_What to produce_
For the listing that follows, give again exactly the lines from the one with "Core 0: DVE waits" to the one with "Core 0: DVE is", including both.

_Data for review_
--- START ---

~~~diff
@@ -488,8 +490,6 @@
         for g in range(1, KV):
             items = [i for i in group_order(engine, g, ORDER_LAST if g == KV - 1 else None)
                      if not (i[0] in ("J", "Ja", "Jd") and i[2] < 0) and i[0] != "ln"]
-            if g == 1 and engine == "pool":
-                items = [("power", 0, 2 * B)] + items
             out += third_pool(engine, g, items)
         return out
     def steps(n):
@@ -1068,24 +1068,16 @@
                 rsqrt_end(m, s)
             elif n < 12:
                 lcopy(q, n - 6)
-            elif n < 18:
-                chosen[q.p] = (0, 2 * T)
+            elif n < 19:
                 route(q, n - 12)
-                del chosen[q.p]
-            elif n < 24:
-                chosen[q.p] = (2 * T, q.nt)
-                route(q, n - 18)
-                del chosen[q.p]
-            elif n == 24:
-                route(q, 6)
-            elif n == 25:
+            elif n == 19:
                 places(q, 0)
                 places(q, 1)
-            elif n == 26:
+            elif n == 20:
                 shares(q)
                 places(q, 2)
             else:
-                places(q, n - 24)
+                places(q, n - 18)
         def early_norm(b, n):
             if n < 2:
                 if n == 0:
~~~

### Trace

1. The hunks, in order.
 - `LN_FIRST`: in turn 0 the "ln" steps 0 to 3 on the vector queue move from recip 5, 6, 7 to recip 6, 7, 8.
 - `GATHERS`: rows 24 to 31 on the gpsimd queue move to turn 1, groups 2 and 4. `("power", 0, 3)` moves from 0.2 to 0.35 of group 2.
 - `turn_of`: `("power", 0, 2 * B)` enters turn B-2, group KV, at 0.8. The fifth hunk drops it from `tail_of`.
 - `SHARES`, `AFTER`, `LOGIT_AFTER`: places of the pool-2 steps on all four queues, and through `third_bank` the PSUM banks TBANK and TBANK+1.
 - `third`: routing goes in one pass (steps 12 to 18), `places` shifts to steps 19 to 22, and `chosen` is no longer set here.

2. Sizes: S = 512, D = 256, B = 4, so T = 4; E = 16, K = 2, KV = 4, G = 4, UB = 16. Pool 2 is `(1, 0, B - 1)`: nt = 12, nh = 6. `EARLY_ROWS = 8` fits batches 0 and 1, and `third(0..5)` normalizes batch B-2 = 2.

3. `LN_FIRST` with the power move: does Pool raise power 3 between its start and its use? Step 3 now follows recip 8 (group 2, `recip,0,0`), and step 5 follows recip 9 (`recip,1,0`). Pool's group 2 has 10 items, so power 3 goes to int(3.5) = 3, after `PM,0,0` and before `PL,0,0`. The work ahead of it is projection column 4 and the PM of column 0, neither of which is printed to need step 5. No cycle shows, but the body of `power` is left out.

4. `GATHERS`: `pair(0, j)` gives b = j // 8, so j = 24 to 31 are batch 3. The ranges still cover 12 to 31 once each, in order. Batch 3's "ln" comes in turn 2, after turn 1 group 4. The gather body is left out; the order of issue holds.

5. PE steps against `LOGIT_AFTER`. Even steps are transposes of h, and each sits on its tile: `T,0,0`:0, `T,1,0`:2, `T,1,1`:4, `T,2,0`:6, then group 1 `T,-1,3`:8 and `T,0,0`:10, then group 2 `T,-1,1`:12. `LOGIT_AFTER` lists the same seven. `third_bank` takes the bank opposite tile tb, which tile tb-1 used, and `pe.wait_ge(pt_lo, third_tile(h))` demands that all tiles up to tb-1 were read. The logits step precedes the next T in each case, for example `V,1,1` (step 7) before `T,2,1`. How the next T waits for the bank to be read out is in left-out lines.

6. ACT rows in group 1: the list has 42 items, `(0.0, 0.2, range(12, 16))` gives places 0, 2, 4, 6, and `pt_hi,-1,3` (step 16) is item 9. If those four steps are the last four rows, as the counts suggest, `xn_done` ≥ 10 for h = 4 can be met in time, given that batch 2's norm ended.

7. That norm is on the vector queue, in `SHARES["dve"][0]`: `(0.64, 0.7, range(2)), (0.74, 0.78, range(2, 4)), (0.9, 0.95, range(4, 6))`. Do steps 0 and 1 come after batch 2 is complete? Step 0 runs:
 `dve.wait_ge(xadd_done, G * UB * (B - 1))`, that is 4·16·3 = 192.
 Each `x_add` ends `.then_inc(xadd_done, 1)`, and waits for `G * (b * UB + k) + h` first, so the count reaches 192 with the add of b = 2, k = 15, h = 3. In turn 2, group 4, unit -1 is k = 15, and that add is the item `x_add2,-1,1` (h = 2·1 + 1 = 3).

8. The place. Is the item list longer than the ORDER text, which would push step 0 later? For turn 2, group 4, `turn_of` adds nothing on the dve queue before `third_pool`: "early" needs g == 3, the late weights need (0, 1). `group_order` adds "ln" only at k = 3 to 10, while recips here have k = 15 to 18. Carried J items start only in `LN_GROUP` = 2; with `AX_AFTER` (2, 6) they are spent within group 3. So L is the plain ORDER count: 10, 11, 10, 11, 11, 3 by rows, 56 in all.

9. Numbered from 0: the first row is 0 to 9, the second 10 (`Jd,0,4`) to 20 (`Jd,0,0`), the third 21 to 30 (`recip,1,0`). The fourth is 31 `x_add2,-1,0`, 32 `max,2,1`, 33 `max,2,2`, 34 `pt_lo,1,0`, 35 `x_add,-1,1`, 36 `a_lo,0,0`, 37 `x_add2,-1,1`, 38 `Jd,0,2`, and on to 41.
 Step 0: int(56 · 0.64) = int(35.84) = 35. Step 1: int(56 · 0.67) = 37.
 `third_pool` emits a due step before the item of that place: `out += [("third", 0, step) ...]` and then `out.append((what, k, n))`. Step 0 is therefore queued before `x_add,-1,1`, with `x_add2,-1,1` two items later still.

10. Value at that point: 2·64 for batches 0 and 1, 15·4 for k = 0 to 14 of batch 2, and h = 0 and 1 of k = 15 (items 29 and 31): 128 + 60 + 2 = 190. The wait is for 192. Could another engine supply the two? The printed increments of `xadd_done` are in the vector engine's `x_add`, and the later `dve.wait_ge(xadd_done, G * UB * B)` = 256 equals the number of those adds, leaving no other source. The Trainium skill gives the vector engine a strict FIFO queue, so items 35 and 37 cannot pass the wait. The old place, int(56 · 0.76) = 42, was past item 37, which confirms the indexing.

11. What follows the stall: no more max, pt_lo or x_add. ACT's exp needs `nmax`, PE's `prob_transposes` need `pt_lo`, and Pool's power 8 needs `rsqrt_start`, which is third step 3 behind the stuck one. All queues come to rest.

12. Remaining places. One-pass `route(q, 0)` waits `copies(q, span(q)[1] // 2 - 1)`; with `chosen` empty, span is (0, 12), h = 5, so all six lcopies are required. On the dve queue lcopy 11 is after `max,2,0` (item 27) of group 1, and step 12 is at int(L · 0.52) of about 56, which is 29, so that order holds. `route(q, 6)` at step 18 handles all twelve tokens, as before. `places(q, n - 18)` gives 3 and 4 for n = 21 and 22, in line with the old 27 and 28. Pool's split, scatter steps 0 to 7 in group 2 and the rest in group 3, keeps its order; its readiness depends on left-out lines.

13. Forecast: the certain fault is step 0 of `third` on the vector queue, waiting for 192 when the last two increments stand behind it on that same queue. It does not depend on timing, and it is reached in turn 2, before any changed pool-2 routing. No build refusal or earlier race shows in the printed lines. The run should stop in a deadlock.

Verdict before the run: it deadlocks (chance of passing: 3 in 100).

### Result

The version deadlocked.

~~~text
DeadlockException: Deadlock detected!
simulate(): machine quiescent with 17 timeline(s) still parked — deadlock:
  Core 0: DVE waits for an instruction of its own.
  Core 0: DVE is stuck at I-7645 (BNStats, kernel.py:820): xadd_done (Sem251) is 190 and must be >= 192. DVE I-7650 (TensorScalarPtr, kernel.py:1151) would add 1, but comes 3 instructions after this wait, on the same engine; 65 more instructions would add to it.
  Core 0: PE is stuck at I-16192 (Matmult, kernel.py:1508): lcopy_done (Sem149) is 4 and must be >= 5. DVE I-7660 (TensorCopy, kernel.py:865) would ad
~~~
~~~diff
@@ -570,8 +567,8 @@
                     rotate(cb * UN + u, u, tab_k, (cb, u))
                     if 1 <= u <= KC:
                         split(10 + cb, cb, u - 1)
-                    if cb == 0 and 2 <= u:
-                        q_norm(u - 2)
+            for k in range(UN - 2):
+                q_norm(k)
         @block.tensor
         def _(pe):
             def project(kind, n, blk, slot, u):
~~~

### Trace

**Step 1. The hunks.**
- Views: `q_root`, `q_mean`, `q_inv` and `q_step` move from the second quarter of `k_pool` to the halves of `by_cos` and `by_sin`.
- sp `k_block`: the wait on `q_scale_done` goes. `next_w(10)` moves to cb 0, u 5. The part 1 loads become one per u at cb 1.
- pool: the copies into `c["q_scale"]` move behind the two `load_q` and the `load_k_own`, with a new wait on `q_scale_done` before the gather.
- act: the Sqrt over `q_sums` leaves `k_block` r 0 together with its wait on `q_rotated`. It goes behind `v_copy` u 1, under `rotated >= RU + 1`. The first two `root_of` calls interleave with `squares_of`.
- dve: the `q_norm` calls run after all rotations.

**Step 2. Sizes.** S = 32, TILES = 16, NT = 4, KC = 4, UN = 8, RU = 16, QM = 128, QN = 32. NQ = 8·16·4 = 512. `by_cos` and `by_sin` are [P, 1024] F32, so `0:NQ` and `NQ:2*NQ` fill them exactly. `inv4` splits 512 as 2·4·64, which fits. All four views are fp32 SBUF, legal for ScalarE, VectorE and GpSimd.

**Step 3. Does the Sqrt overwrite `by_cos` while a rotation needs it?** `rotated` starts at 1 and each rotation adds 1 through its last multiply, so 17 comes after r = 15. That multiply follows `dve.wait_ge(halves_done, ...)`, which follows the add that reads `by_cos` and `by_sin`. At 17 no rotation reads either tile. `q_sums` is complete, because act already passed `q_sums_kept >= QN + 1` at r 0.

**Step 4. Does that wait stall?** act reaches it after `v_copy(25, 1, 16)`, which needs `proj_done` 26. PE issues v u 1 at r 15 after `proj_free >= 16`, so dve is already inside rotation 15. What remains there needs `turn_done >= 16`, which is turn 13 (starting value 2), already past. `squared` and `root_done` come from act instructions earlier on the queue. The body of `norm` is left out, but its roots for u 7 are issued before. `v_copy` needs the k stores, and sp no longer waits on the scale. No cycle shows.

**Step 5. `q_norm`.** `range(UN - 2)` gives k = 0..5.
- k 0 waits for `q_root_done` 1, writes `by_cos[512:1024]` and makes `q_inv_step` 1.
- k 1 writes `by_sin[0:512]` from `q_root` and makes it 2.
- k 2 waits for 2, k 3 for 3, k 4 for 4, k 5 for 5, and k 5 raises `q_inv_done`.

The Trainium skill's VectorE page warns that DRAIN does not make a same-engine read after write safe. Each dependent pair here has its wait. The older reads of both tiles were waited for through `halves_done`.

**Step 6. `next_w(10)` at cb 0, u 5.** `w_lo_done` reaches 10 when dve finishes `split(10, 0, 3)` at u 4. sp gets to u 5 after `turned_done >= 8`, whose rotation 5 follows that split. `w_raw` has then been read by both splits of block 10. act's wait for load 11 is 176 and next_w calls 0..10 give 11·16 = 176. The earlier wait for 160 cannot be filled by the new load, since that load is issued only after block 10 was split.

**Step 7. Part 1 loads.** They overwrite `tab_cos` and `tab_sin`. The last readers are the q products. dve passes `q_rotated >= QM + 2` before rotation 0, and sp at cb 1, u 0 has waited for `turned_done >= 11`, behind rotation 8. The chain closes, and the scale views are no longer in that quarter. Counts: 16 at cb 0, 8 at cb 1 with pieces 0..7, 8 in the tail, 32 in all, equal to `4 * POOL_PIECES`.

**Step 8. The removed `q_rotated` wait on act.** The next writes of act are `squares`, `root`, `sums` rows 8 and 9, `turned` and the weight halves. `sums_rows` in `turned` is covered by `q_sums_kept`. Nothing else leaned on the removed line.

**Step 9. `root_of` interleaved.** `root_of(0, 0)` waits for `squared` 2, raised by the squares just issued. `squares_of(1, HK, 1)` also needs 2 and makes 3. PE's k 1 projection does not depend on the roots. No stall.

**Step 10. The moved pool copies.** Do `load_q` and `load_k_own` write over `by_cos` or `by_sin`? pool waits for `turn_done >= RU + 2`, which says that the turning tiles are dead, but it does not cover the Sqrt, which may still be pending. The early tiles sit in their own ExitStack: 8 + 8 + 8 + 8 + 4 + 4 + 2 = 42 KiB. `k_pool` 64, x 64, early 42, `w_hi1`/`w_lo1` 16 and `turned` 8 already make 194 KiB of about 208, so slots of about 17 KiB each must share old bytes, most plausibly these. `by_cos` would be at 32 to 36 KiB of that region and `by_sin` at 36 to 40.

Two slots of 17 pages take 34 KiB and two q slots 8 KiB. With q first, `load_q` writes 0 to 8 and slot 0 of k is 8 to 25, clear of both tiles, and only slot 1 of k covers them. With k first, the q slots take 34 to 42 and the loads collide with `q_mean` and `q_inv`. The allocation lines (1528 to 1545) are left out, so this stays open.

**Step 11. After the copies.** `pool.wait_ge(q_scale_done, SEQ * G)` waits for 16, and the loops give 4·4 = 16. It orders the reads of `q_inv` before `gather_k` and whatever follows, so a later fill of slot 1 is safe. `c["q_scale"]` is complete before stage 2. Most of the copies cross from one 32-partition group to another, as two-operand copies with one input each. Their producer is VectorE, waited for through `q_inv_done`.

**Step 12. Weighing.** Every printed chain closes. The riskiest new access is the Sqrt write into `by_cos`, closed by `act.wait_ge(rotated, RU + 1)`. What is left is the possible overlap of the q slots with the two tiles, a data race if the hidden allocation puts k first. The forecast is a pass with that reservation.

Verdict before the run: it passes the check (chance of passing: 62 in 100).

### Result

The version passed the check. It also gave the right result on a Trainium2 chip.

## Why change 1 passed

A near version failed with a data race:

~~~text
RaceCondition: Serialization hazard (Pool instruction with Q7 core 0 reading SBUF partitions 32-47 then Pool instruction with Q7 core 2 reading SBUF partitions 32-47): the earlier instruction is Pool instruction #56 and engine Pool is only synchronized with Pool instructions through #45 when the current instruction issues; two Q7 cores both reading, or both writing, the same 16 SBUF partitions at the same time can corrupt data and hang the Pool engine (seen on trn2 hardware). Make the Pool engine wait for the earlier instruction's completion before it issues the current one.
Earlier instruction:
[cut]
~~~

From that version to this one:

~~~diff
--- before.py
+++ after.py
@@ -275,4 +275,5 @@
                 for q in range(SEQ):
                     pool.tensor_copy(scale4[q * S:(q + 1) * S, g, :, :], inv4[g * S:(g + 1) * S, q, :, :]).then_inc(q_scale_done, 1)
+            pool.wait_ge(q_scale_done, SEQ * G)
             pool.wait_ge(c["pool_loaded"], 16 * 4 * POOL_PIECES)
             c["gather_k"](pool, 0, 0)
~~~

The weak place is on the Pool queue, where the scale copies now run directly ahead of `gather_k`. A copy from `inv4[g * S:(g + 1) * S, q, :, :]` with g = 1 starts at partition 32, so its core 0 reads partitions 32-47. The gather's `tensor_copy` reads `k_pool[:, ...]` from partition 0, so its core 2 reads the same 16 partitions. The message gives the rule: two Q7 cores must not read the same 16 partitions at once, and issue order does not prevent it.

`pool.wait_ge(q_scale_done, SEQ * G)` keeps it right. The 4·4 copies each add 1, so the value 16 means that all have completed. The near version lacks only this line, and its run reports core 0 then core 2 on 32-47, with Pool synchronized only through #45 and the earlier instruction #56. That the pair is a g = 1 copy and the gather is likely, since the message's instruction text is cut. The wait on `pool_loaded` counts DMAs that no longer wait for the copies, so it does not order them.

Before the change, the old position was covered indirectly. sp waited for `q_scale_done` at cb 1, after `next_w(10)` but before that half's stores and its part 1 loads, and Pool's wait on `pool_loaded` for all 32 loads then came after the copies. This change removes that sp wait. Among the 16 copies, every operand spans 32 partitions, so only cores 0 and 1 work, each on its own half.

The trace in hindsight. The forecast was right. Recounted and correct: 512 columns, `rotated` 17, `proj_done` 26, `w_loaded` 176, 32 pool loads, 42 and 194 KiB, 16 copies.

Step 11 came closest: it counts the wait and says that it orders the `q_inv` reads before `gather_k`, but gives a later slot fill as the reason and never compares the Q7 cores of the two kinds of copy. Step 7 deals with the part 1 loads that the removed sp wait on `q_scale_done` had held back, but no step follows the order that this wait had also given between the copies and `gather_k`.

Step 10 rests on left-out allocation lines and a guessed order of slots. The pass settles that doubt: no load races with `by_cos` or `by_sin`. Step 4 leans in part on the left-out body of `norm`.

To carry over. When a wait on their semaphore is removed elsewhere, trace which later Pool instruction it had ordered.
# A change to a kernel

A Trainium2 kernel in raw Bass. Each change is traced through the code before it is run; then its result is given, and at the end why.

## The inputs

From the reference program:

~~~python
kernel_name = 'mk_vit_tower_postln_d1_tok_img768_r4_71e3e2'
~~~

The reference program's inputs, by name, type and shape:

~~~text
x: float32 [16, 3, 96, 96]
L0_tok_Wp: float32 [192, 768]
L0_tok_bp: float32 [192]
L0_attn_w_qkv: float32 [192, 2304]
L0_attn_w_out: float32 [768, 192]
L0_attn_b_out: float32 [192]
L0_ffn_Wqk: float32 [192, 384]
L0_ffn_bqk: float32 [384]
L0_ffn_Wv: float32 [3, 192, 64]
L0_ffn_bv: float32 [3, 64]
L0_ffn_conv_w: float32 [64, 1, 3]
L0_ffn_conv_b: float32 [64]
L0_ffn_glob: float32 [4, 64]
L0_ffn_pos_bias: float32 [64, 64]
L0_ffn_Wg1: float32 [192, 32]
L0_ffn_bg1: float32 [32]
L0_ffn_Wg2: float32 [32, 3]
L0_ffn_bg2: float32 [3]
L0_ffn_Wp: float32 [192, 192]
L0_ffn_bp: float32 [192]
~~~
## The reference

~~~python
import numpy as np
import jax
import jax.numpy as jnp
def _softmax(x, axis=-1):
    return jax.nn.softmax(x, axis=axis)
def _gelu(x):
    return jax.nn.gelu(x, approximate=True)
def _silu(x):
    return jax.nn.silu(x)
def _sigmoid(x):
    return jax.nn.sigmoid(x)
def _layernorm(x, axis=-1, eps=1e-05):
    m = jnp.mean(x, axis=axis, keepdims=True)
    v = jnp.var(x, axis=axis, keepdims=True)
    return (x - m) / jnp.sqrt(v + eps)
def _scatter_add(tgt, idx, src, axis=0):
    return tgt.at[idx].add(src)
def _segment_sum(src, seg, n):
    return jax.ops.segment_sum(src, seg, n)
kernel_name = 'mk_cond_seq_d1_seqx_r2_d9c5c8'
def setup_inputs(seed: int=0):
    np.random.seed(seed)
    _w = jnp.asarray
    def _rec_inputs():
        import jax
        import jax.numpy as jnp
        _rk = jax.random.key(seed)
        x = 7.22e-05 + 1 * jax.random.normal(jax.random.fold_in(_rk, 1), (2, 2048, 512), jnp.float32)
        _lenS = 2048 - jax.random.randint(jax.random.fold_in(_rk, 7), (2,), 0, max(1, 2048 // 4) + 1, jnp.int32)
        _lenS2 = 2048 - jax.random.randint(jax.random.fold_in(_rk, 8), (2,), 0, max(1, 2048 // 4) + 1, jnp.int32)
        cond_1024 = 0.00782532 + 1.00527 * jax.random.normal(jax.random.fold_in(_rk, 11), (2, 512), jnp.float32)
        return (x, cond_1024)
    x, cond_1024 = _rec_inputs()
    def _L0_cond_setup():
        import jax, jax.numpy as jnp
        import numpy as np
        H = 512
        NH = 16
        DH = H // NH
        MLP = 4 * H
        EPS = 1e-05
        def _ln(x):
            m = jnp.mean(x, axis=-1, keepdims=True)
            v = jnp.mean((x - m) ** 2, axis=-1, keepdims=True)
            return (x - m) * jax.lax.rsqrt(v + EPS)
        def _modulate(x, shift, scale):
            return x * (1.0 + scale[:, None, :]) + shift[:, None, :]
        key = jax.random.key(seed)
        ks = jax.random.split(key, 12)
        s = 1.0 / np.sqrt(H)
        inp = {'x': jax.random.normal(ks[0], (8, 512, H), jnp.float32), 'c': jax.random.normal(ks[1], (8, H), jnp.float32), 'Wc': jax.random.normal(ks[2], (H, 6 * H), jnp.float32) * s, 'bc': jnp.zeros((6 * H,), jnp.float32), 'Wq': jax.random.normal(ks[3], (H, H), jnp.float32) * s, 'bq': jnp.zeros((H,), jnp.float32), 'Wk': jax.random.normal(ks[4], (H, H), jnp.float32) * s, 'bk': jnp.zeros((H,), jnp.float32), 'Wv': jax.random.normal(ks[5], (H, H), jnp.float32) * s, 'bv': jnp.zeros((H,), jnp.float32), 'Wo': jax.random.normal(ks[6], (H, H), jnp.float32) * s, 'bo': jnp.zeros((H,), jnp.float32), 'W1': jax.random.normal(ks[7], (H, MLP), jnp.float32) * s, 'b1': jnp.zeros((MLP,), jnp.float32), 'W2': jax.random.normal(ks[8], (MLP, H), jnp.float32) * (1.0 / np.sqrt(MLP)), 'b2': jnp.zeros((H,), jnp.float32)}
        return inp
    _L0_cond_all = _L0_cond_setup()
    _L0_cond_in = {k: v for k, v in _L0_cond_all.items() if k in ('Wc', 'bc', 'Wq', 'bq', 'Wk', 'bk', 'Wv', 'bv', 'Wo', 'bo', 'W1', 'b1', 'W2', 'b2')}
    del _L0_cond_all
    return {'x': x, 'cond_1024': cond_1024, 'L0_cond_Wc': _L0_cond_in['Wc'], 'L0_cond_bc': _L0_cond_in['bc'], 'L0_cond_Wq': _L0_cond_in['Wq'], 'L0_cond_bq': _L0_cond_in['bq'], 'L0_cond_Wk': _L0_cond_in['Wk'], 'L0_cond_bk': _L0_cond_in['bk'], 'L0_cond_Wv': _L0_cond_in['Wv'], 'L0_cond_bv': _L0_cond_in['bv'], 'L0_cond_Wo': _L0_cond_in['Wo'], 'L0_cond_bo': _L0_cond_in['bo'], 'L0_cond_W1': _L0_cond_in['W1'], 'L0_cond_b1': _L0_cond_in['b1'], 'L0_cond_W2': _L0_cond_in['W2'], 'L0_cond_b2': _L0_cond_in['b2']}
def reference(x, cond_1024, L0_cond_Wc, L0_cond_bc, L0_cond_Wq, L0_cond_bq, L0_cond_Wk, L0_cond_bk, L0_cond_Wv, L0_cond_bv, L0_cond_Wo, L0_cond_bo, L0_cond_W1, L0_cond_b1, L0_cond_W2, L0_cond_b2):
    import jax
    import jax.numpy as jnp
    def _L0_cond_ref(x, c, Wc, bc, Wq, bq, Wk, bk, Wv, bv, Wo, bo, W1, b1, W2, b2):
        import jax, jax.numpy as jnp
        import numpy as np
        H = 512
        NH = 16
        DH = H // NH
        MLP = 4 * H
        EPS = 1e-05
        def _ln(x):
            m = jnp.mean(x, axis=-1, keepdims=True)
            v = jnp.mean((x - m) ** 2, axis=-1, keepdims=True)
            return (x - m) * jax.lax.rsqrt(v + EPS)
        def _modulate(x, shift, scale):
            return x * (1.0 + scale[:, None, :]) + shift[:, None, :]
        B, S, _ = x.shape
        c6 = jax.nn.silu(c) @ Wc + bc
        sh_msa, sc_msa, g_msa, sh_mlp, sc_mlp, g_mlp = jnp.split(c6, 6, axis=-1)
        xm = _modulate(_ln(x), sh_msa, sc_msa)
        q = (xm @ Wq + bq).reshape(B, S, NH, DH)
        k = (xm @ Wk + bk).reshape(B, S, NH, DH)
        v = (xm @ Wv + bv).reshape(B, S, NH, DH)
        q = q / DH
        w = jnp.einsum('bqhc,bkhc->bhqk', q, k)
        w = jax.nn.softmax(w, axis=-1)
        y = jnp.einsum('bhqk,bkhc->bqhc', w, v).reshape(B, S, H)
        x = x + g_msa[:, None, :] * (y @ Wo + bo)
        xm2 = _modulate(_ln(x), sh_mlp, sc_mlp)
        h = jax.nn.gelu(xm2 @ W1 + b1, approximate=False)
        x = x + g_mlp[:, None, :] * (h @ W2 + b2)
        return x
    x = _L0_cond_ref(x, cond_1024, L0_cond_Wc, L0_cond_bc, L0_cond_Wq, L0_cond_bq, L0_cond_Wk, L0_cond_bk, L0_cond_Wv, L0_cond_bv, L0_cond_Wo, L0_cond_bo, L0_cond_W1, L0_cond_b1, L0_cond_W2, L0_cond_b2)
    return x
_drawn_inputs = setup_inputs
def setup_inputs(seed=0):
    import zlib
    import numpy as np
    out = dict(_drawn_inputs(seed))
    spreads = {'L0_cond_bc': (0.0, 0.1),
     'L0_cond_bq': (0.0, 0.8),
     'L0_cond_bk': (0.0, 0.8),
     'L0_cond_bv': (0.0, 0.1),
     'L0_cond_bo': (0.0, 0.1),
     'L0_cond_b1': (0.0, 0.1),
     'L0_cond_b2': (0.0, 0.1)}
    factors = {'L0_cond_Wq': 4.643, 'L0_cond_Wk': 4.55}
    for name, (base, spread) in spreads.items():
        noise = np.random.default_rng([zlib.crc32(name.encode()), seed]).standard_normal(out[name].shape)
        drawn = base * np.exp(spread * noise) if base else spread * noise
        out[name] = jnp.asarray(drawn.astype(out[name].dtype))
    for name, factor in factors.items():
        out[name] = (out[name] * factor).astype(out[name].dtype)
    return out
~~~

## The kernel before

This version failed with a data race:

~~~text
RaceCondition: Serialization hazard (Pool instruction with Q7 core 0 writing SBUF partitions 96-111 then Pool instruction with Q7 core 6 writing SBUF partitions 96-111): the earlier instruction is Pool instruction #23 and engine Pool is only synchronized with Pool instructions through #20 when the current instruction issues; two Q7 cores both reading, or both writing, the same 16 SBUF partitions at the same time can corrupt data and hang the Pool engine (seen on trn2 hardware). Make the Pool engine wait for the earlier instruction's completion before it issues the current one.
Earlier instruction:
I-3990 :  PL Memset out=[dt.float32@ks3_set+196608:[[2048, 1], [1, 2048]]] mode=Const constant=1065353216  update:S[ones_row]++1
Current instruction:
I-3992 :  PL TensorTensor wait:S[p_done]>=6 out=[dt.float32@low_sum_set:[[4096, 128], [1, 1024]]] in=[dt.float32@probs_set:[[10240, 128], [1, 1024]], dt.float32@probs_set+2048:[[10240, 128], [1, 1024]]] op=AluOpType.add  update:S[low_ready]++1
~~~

--- END ---

_Task output_
  Core 0: DVE waits for an instruction of its own.
  Core 0: DVE is stuck at I-7645 (BNStats, kernel.py:820): xadd_done (Sem251) is 190 and must be >= 192. DVE I-7650 (TensorScalarPtr, kernel.py:1151) would add 1, but comes 3 instructions after this wait, on the same engine; 65 more instructions would add to it.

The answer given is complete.